The Magician King: A Novel
by Lev Grossman
Review by Drew Bittner
Viking Hardcover ISBN/ITEM#: 0670022314
Date: 09 August 2011 List Price $26.95 Amazon US / Amazon UK / Show Official Info /
After the events in The Magicians, Quentin Coldwater is a king in the magical otherworld of Fillory. And he's bored. Seeking new challenges, he leaps on the most mundane task--traveling to a small, remote island to ask about delinquent taxes--to escape the dreary life of royalty.
That's pretty much the start of The Magician King by Lev Grossman. Quentin, his friends Eliot and Janet, and his former friend Julia now rule over Fillory. A search for a magical rabbit ends in disaster and a death, which spurs Quentin to find something practical to do. He is tired of petty adventures and the life of a king; turns out, there's really nothing to do.
When word comes in of the Outer Island, whose taxes have not been paid recently, Quentin seizes it as a reason to rebuild a sunken sailing ship, stage a contest to find a perfect bodyguard, and travel to see what's going on. Julia decides to go along, which forces Quentin to deal with the circumstances of her being there at all. (Quick spoilerish note: Julia was a friend of Quentin's who discovered magic largely on her own; her abilities now are very different from his and her powers are unpredictable.)
The Outer Island proves to be no great mystery, but Quentin does learn of a mythic golden key said to be the one that winds up the world. When he seeks it out, he and Julia end up back at Brakebills, his old school... and the start of a much bigger quest than he could have imagined.
As the story progresses, Grossman fills in Julia's tale with flashbacks about what happened to her while Quentin learned magic. Having figured out quite a bit on her own, Julia pursued magic singlemindedly but made some mistakes along the way. The end result was that she acquired formidable power but... she wasn't the same afterwards. And figuring out how very much Julia has changed is one of Quentin's most unexpected problems.
Another problem is the return trip to Fillory. Quentin and Julia seek out an old friend of Quentin's, only to find that that route is closed. If he wants to get back, then, he'll have to seek out a legendary monster and ask for a favor.
But he'd better work fast, because the discovery of this key has upset a natural balance--and now Quentin must extend his quest to the very edges of the world, lest Fillory come to an end.
Grossman has written a witty, eloquent follow-up to his bestseller The Magicians. Where the first novel was something like Catcher in the Rye Meets The Wizard of Oz, this is more like C.S. Lewis's Narnia quest-books. Quentin and Julia undertake a quest that leads them to several strange and frightening places (including that return to Earth), but instead of talking lions they have to deal with adult problems, like betrayal, broken friendships, loss of faith, and a search for their true purpose.

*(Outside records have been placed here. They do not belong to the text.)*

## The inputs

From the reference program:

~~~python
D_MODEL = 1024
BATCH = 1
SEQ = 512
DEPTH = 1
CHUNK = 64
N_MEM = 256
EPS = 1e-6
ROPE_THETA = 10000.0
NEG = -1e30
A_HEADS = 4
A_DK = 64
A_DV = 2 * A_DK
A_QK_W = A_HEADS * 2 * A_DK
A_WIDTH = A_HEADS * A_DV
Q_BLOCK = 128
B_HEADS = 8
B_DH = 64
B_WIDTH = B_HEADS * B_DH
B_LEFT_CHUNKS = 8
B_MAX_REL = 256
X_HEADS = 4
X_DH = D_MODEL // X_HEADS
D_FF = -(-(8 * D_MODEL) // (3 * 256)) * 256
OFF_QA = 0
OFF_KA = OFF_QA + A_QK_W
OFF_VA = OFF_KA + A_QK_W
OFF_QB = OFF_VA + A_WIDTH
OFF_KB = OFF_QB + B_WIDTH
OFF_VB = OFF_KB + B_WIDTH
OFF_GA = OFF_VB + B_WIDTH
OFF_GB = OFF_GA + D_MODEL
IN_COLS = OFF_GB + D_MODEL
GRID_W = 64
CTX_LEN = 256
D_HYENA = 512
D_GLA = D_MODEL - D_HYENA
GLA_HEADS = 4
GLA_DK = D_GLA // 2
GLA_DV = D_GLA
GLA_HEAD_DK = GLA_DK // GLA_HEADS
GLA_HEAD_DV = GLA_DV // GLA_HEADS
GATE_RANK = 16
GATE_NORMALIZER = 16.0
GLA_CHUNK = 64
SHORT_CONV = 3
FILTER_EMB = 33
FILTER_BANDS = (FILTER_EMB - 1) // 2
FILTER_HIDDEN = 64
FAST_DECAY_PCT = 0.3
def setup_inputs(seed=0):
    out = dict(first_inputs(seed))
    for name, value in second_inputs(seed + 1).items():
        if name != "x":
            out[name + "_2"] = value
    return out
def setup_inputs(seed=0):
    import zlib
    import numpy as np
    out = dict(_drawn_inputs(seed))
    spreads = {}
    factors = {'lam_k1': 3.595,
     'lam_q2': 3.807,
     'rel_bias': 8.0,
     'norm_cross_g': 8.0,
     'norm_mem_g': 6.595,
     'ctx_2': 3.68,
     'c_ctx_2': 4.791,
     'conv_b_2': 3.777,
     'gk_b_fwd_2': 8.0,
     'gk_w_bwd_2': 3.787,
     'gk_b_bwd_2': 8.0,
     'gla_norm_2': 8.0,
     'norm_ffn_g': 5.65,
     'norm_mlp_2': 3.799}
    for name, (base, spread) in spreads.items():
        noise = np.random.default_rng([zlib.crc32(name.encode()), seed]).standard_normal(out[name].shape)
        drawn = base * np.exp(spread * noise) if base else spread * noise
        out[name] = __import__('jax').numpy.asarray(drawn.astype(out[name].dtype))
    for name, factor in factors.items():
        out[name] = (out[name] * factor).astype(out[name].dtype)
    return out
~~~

The story also treats magic as an addictive thing on its own, alongside alcohol, drugs and sex (which the characters have also experimented with), and the dangers of becoming dependent on magic to solve problems. Quentin learns (the hard way) that he must develop other qualities if he wants to be a hero.
Quentin continues to grow, gradually sloughing off his callow and sometimes inadvertantly cruel self as he discovers his place in the world. Julia likewise evolves away from the magic-throwing goth girl she had become. Grossman makes their path to adulthood and responsibility a difficult but exhilarating one, full of the stumbles everyone faces magnified (of course) by magic.
It's an exceptional work and entirely the sort of thing Harry Potter fans should read when they're ready for "the next thing."